I have been chosen by Ada,from http://www.dirtyolive.net// She's a funny gal, and I luvs her son Franklenstein.
..sorry {I don't know how to link stuff). I have to name 5 of my Idiosyncrasies, well, where to start? 100 come to mind.
1. My curtains have be open, day and night. I must be able to look outside at all time, or I get a little anxious. We have lived in this house now for twenty years, and I have never spent more than 15 minutes at a time in our downstairs rec room. It doesn't have any windows. I painted down there about 5 years ago, it took a long long time.
2. I'm a neat freak, but not a clean freak. Everything must be in order and put away, but I don't really care if it gets put away in a dusty spot.
3. I hate driving with Gord. Not because he is a bad driver (ahem) but I am always afraid that we will have an accident and BOTH be killed, and there will be no one to take care of our dog Penny and close our estate. It terrifies me. I even go so far as to try to meet up with him when we go to different events. Silly..huh? Who knew I was a such a wuss? Our Will has an executor named, but I still don't like it.
4. Procrastinator...I will put off..puttin off!! Except if I really like doing it. You didn't see me putting off this meme did you? Oh no, balonie only does what she wants to do and when she wants to do it. "Your shorts need washing you say.. I just washed them two weeks ago, turn them inside out." pfsst "Clean the van?"..huh.."I did that last spring!!" "Go on the internet, and find this site for me....OKAY..I'll be right on it!!" Yes, I am a bit of a A hole.
5. Don't talk to me ... or even look at me on Monday morning. Nope, not even a glance or I will cut your heart out. I'm good for the rest of the week.
There, now you all know what a beyotch I am. It's okay, I don't do all these things at the same time, so then it's not probably not noticed too much. Others might differ with this opinion.

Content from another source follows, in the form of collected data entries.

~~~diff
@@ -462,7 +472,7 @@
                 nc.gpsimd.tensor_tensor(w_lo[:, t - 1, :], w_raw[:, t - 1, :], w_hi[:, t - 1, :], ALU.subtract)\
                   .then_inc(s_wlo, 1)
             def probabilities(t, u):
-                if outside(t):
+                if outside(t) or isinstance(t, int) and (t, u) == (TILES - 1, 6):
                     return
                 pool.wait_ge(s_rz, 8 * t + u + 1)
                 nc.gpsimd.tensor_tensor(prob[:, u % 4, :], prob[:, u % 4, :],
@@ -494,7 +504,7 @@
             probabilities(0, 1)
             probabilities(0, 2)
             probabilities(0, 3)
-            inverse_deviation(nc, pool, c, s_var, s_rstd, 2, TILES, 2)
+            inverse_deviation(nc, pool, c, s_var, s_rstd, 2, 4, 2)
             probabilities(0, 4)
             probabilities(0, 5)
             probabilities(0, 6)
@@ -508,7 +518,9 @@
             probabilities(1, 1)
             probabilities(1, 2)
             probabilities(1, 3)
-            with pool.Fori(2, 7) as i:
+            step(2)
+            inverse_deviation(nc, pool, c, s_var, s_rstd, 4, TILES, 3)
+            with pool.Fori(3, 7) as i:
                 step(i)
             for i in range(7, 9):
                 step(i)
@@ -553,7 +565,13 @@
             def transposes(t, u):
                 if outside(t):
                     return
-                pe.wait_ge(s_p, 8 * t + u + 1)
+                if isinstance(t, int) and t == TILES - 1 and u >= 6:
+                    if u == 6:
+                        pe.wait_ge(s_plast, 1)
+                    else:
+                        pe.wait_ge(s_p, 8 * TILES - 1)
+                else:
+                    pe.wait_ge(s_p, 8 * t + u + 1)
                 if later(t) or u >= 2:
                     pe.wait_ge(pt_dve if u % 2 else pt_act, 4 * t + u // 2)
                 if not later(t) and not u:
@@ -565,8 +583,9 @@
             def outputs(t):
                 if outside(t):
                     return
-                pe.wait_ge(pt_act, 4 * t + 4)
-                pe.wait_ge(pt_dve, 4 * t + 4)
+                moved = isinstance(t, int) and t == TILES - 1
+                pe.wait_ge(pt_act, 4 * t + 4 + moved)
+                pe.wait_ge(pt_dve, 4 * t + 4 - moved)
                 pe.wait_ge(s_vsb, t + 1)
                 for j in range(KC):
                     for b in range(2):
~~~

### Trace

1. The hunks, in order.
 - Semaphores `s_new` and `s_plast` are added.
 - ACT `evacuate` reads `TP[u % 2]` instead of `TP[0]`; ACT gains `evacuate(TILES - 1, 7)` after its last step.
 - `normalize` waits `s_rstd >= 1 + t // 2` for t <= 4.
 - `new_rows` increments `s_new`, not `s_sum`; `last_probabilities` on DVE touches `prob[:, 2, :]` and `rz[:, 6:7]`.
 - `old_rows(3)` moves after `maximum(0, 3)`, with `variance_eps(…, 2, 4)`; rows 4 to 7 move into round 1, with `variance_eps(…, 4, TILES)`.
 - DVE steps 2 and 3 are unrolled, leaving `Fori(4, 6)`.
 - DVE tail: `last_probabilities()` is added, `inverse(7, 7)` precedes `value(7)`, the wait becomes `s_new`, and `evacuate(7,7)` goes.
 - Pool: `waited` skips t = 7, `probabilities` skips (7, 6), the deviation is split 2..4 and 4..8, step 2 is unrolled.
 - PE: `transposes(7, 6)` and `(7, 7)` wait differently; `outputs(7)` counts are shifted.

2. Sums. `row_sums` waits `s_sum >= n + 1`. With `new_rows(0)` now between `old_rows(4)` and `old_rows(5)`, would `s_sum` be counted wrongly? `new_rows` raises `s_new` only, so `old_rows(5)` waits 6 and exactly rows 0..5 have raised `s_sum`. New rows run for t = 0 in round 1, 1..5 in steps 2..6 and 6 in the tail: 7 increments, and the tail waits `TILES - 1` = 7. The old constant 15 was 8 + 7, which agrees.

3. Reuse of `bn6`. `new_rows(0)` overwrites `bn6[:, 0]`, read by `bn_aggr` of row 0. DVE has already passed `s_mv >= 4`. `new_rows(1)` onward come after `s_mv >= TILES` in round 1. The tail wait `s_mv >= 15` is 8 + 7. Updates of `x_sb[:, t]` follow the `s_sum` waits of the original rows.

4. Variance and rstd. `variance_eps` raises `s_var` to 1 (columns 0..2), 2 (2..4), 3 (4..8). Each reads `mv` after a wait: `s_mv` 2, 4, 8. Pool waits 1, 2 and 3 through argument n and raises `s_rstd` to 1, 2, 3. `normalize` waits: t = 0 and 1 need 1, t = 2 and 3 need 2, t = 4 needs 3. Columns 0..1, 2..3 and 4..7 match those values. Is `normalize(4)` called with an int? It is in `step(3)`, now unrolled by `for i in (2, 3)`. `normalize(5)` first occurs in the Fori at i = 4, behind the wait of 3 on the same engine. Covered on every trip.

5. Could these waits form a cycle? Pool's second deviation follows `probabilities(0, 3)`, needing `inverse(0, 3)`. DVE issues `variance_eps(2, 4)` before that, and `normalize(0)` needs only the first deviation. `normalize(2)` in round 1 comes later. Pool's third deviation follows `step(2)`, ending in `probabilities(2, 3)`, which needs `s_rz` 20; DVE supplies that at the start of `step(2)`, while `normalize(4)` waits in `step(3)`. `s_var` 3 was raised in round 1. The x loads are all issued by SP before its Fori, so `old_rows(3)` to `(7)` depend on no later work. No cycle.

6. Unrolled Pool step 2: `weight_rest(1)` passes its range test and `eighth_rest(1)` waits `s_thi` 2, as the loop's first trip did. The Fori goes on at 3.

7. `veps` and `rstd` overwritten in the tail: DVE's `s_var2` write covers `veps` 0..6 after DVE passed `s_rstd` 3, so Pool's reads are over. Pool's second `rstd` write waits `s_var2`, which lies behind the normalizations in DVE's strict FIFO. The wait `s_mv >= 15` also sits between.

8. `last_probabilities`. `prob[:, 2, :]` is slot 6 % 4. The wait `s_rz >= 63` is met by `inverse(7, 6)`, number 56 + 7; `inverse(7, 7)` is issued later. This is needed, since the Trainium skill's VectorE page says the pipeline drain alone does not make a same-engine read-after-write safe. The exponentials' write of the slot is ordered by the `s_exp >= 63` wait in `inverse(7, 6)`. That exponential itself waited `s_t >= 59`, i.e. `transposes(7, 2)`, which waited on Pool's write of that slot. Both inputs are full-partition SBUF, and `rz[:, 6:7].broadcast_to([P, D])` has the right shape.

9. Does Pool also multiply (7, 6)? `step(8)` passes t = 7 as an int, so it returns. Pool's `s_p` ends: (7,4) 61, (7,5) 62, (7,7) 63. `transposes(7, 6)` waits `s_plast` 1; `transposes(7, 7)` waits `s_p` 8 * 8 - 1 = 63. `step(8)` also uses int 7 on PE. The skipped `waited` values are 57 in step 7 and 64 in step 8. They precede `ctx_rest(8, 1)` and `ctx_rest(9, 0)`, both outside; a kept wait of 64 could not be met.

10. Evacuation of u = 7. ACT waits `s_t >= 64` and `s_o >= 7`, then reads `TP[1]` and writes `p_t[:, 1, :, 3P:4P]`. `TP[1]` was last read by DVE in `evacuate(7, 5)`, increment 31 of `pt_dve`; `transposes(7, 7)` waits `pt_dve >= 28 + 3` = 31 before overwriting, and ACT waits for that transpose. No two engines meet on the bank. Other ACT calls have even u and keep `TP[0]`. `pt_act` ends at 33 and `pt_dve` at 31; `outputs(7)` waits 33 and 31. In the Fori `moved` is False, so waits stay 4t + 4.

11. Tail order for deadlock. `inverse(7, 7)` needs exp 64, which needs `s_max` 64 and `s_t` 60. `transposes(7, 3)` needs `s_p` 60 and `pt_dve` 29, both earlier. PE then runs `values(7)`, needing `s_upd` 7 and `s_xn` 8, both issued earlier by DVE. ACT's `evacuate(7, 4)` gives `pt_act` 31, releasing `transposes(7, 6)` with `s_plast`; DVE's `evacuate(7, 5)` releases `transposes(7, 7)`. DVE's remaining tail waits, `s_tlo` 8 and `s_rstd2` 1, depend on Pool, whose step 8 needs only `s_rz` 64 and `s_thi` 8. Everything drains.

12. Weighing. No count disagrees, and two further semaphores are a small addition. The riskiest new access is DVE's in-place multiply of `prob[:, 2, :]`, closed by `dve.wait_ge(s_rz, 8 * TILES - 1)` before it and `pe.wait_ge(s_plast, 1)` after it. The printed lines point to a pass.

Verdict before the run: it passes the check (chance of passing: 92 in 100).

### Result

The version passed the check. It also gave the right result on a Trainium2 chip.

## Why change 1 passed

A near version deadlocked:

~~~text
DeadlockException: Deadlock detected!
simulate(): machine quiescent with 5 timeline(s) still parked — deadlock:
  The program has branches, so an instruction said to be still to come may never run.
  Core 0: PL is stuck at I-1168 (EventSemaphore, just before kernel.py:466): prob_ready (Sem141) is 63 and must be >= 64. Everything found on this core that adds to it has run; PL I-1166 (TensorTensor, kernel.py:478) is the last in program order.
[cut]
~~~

Do you know what I did on Friday???, coming home, hot and sweaty after grocery shopping? I drove up on the driveway, then remembered I had a shit pile of stuff to lug in the house,and I should actually back the van in so the sliding doors would be closer to the house. I got back in THE BIG HORKING VAN, backed it off, turned around and started to back in. We have one of those V type driveways because we live a cul de sac, plus you have to try missing a fire hydrant that the City conveniently placed beside our driveway, plus maneuver V like towards the house. I was watching the rear view mirror and backing up very slowly. Just a note to those that be in the automobile Industry, why did you feel in necessary to install those stinking mirrors on vehicles that say... "things are closer than they appear." Okay, how close? huh? I was inching along, unsure of exactly where I was weaving, I stuck my head out the window to look back....and "THE.WINDOW.WAS.CLOSED! Well, fertheloveofastinkingdick, I hit me noggin so hard I thought I was going to pass out. So that is probably why I put the ice-cream in the fridge and the milk in the freezer when I unloaded the groceries. Lordy!! I still have a lump the size of an egg on my headgear.
Seriously, nothing evar evar goes according to plan..and I mean nothing. I just want that one week with any drama..but it won't happen, it's only Tuesday. I could expect strife and such if we had kids etc. but we don't! We make up our own shit. OH wait..I have a prime example..as you may have guessed it's a Gord story, but none the less I know how this will play out.
We have a paper in town called the "Buy and Sell"..Gord and his brother are always selling junk in it. However, they use our home phone number to do it. Guess who answers the phone..moi. The people that phone are not your brightest bulbs in the bulb factory, but I am curtious, and try to be helpful and explain we have a wheelbarrow for sale, but do you mind if it doesn't have a tire on it?. I don't know WHY that would put them off, after all they could drag around a barrow without it's wheel..seems like a mute point to me. What.is.their.problem.
For some reason Gord thought it would be a good idea to sell my old bike that I bought in 1984..and never rode, in the Buy and Sell. Sure the bike was new, but it is all rusted out now, the tires are flat ...and who the hell would want it!! A few weeks ago a guy came from right across town to look at it...and he laughed in my face..yes he did. He said hardee har lady and left in a hurry. So, I told Gord to take it out of the paper and I would give it to "Goodwill." No way, he's leaving it in the paper and when the next guy comes from as far away as Alaska, he will generously "give it to him for his trouble."... (well is that not the same as giving it to Goodwill?, I say with clenched teeth.) I know now why I have a huge egg shaped lump on my head, it wasn't from the window of the van, it was from banging my head on the walls when he said it. So, now in his convoluted thinking he will be doing the next guy a favour when they come all the way here to see the broken down rusted out old bike. Merry Christmas, unsuspecting person from Inuvik!! I hope your sled dogs can tow her.